Friday, August 1, 2014

Chapter 28



The boat pulled alongside a metal pier.  The escort soldiers hopped off and tugged on mooring ropes until the boat was secured.  Then they hooked a walkway from the pier to the boat’s deck.  Peggy Lee, Ian, Graham, and Charley disembarked. 
Despite the slight morning breeze, the air was quickly growing stale and heavy.  The dark steel pier concentrated the sun’s intensity.  Above them, the top of the three-story pontoon radiated thick heat waves; it looked like the sky was melting.  Graham noticed that Peggy Lee had broken a sweat.  She produced a neatly folded, blue handkerchief from her back pocket and wiped her brow.  Graham wanted a drop of her sweat on his tongue.  He imagined that it would taste like sweet tea.
The group walked up a flight of stairs.  By the time that they reached the top of the pontoon, everyone was sweating profusely.  The breeze was stronger up top, but it did not really make a difference; this kind of heat penetrated everything, even the wind.
From the walkway that circled the massive pontoon, they could see down into the boiler unit, which was framed by a second immense pontoon about a mile away.  Between the two pontoons, a vast network of cables hung like a web under four feet of water, supporting thousands of heating nodes. 
“It’s amazing,” Peggy Lee said.  While Ian set up, Peggy Lee checked her face in a compact and then positioned herself next to Graham at the guardrail overlooking the network of heating elements.  “Is this the right spot?” she asked Ian.
“Looks good to me,” he answered as he flipped on his array of cameras.
##
After the interview, they all returned to the boat and took refuge from the heat in the air-conditioned bridge.  The boat headed farther west to the solar farm, where long rows of giant, floating solar panels reached out to the horizon. 

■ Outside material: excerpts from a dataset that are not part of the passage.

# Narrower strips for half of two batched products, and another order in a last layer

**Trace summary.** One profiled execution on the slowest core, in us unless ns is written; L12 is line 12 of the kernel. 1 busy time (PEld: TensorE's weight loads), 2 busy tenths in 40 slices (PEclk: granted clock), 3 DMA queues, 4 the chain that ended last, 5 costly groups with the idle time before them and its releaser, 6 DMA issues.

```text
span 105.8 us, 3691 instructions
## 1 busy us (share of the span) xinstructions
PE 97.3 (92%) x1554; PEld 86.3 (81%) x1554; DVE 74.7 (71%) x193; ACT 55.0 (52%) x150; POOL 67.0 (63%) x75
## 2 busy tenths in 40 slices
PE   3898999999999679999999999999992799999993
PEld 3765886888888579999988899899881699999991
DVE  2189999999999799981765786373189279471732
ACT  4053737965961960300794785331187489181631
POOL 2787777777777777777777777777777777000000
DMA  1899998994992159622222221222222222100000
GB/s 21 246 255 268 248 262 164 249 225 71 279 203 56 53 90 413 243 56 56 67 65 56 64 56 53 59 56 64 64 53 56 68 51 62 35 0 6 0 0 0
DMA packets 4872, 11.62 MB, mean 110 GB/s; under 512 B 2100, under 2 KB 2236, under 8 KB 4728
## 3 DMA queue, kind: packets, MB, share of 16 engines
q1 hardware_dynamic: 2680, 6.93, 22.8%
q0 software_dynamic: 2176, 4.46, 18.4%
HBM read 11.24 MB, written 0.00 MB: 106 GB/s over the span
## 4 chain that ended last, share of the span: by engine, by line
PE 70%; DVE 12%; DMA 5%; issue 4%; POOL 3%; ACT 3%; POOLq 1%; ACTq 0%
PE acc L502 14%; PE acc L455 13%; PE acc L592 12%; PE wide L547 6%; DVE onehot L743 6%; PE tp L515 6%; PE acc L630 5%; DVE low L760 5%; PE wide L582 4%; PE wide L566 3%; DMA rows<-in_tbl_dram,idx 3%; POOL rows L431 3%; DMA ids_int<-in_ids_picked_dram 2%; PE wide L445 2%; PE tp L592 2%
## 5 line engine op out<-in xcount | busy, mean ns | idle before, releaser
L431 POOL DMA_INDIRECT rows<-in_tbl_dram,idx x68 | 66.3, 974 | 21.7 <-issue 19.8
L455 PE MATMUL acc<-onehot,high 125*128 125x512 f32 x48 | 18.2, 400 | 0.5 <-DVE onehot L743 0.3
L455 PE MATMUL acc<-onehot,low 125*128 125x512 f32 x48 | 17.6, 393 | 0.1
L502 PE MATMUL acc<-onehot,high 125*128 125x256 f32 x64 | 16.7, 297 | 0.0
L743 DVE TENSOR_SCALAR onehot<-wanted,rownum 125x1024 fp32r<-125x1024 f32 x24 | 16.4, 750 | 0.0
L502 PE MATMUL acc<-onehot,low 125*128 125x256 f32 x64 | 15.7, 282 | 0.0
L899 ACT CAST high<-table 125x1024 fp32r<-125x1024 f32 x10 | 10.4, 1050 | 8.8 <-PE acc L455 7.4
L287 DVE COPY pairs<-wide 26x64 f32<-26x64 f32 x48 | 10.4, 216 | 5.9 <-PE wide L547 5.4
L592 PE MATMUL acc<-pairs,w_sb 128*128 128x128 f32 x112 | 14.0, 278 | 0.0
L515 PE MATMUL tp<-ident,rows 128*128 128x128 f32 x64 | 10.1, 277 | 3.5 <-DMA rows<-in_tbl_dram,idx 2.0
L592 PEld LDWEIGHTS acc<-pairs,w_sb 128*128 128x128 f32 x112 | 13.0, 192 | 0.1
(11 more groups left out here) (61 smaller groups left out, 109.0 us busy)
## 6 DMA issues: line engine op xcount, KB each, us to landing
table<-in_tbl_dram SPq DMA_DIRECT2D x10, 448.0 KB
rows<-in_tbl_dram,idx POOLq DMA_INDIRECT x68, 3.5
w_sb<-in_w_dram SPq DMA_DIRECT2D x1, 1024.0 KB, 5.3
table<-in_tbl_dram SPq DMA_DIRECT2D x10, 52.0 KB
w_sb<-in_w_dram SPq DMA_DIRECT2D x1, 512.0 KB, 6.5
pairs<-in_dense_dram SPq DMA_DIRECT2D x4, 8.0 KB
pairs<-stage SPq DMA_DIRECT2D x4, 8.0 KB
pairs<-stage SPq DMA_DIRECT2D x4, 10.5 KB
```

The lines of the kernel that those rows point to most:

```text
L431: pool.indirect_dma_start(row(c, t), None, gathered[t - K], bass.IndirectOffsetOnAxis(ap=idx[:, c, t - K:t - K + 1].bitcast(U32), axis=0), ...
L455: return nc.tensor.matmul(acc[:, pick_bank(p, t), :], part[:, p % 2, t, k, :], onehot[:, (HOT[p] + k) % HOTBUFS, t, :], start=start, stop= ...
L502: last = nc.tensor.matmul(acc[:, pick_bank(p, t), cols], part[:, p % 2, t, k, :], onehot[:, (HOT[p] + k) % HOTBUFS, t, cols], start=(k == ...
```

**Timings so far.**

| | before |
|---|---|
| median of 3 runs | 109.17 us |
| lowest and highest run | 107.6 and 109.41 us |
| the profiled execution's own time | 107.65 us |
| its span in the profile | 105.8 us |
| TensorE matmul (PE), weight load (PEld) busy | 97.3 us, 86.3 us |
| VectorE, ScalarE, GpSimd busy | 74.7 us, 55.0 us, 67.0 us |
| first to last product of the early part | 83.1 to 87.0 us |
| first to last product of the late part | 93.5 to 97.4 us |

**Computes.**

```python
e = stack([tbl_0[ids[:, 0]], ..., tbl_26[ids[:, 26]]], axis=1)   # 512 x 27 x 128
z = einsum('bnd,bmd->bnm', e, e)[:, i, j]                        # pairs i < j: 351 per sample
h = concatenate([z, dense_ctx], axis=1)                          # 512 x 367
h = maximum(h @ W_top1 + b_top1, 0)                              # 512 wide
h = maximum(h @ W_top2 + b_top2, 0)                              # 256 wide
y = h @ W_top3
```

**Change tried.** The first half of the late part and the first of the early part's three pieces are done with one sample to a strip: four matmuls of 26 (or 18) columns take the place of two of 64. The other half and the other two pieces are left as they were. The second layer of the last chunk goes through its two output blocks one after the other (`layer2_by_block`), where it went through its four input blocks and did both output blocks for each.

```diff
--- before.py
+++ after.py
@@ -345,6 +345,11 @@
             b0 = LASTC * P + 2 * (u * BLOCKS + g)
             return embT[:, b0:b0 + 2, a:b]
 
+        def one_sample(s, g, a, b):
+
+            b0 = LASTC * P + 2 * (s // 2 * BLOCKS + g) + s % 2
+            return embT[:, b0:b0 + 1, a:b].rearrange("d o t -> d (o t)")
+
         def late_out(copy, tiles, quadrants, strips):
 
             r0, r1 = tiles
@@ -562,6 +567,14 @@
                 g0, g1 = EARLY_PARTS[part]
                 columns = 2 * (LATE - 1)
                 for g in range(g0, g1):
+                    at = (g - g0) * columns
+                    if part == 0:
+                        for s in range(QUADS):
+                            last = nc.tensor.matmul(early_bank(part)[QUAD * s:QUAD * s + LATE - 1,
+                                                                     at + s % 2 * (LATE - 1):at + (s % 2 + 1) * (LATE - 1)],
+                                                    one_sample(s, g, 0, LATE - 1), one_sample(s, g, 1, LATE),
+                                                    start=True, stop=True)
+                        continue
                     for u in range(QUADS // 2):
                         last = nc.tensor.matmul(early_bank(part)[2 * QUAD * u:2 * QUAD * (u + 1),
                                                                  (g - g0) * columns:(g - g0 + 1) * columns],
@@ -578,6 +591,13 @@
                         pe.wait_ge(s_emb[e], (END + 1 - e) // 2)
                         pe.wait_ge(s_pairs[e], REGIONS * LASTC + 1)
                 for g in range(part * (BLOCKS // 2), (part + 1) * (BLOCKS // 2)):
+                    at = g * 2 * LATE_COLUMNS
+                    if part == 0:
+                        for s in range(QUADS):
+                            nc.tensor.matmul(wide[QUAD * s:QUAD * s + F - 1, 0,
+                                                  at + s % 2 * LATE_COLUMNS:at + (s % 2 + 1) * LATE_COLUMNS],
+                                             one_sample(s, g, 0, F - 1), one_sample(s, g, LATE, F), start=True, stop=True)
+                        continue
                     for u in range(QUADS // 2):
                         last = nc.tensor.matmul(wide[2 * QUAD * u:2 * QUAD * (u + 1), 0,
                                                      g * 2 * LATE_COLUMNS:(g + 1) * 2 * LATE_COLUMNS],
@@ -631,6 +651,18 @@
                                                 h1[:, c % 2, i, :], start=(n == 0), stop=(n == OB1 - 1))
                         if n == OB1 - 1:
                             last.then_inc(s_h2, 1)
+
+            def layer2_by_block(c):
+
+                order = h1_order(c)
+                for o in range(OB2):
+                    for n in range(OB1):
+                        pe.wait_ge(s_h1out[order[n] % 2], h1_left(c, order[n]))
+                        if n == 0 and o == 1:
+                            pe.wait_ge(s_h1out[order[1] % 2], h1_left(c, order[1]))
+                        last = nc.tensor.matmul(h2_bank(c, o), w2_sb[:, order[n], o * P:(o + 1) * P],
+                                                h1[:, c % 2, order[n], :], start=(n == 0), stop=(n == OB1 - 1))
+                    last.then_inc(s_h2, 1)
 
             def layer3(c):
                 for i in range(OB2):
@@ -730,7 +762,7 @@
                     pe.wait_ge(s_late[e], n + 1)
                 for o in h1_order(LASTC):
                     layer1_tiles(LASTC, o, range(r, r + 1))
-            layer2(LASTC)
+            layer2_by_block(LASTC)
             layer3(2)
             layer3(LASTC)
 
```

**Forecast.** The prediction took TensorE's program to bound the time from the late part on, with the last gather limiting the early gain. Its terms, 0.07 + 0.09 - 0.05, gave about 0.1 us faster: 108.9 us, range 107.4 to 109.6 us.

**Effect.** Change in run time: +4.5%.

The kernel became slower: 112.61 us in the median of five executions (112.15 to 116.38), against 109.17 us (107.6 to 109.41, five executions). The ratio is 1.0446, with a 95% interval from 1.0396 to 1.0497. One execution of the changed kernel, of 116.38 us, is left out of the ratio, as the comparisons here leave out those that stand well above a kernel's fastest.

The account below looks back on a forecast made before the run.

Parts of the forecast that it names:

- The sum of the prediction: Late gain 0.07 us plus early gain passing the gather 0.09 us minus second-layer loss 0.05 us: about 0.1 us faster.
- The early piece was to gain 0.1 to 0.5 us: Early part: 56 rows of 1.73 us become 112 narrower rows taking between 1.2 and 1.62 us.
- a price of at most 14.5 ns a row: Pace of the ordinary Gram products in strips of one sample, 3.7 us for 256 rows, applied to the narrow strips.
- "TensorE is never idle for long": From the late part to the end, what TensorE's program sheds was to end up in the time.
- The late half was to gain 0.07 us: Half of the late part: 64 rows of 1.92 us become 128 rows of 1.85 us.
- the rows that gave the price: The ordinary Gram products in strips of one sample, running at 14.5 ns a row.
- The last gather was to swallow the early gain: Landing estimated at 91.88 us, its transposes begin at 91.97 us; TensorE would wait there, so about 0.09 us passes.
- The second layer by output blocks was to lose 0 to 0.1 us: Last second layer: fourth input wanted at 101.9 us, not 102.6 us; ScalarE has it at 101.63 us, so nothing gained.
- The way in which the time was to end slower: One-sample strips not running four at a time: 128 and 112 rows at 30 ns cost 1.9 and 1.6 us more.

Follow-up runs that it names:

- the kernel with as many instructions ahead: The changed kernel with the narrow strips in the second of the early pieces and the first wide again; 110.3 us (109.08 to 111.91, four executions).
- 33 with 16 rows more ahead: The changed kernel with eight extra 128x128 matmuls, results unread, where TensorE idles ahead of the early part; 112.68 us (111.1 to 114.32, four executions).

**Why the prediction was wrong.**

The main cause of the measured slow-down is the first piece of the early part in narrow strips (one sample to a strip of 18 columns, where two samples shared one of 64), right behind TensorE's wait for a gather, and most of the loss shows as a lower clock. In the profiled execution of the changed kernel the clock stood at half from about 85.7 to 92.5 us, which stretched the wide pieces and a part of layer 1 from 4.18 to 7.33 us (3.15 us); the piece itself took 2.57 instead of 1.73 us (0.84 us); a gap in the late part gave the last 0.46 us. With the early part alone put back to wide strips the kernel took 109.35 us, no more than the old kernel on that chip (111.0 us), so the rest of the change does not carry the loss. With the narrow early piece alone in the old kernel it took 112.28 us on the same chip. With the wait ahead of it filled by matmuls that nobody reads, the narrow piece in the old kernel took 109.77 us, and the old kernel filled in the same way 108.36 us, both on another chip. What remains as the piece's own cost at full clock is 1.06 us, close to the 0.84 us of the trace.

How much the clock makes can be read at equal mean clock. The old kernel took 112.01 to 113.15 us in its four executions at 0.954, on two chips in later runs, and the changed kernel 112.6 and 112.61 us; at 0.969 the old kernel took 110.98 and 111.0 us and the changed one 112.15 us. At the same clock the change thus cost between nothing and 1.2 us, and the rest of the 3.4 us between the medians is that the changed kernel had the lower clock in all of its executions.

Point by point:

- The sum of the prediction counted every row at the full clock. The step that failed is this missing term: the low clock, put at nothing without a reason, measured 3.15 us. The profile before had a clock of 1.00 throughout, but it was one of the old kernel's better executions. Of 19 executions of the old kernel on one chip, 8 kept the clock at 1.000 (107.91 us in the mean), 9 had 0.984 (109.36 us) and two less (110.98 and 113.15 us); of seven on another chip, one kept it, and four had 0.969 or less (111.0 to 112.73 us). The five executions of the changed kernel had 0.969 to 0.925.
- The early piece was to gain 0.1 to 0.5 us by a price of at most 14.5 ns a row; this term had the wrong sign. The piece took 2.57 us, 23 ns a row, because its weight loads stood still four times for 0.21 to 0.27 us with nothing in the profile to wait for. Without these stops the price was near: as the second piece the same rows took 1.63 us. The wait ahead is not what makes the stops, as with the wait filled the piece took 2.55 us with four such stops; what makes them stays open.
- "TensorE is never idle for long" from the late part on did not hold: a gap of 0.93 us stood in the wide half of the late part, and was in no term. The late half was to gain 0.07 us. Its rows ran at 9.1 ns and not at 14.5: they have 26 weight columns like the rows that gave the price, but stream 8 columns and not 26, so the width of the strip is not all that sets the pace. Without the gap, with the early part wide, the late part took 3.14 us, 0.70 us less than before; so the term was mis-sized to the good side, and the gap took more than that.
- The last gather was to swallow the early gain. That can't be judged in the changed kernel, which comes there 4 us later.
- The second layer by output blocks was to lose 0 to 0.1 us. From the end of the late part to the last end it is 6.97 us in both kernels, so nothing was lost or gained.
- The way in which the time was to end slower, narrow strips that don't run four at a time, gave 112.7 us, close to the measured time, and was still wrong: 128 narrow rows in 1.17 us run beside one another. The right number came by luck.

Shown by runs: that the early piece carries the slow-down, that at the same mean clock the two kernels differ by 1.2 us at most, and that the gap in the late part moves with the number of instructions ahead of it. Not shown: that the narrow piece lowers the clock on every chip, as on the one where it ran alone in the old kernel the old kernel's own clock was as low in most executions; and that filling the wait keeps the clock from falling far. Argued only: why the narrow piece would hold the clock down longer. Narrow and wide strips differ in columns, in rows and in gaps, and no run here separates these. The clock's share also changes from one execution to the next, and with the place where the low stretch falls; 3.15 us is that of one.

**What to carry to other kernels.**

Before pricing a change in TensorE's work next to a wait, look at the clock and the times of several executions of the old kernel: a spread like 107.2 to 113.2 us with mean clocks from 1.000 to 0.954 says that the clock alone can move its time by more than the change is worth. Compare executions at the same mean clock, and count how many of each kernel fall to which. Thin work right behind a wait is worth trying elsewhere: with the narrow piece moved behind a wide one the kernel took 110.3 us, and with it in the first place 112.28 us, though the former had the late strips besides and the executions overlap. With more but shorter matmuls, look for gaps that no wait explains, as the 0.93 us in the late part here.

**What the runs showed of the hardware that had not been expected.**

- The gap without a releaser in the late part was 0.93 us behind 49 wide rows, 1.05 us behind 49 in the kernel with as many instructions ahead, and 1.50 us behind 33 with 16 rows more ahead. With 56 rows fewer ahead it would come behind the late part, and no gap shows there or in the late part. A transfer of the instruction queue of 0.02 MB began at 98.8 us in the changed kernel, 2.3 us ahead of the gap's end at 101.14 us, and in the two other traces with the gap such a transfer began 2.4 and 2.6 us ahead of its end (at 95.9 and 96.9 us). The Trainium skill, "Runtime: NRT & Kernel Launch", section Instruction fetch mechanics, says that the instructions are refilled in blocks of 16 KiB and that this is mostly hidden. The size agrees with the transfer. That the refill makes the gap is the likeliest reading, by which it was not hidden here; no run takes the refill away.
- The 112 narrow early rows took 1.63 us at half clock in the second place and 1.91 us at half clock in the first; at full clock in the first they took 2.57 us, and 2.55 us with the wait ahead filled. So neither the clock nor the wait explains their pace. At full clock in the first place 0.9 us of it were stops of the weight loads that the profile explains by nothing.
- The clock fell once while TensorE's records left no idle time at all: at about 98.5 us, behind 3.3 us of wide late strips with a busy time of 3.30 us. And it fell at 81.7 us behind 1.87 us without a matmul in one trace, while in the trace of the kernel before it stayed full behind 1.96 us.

“Three solar farms power the water production facilities,” Graham explained.  “This one is the largest, with dimensions roughly the size of Rhode Island.  Each panel is approximately the size of a football field and is set at a 32-degree angle.  They track the sun from sunrise to sunset.” 
“They look like huge wedges of metallic cheese,” Peggy Lee remarked as they began to cruise between two rows. 
Graham continued, “The electricity that’s generated is transmitted via massive underwater cables to the central power transfer and storage facility on the Farallon Platform.  From there, the power goes out to the boiler units, which transform it to back to heat and then to fog.”
As he spoke, Graham wondered what would become of the solar panels after the facilities were shuttered.  Would the U.S. government try to sell them?  Or install them back east?  Would pirates beat the government to it?  Or the Alaskans?  Or would the panels just sit and fry in the heat – a remarkable relic – until they eventually sank to the bottom of the ocean? 
##
After touring the solar farm, Captain Sherwood set a course for the Farallon Platform.  Despite the comfortable cool air in the bridge, Graham returned to the deck.  Peggy Lee was busy talking to Ian, and Graham did not feel like disturbing them.  Now, his stomach rumbled.  He was looking forward to getting to the mess hall on the Platform.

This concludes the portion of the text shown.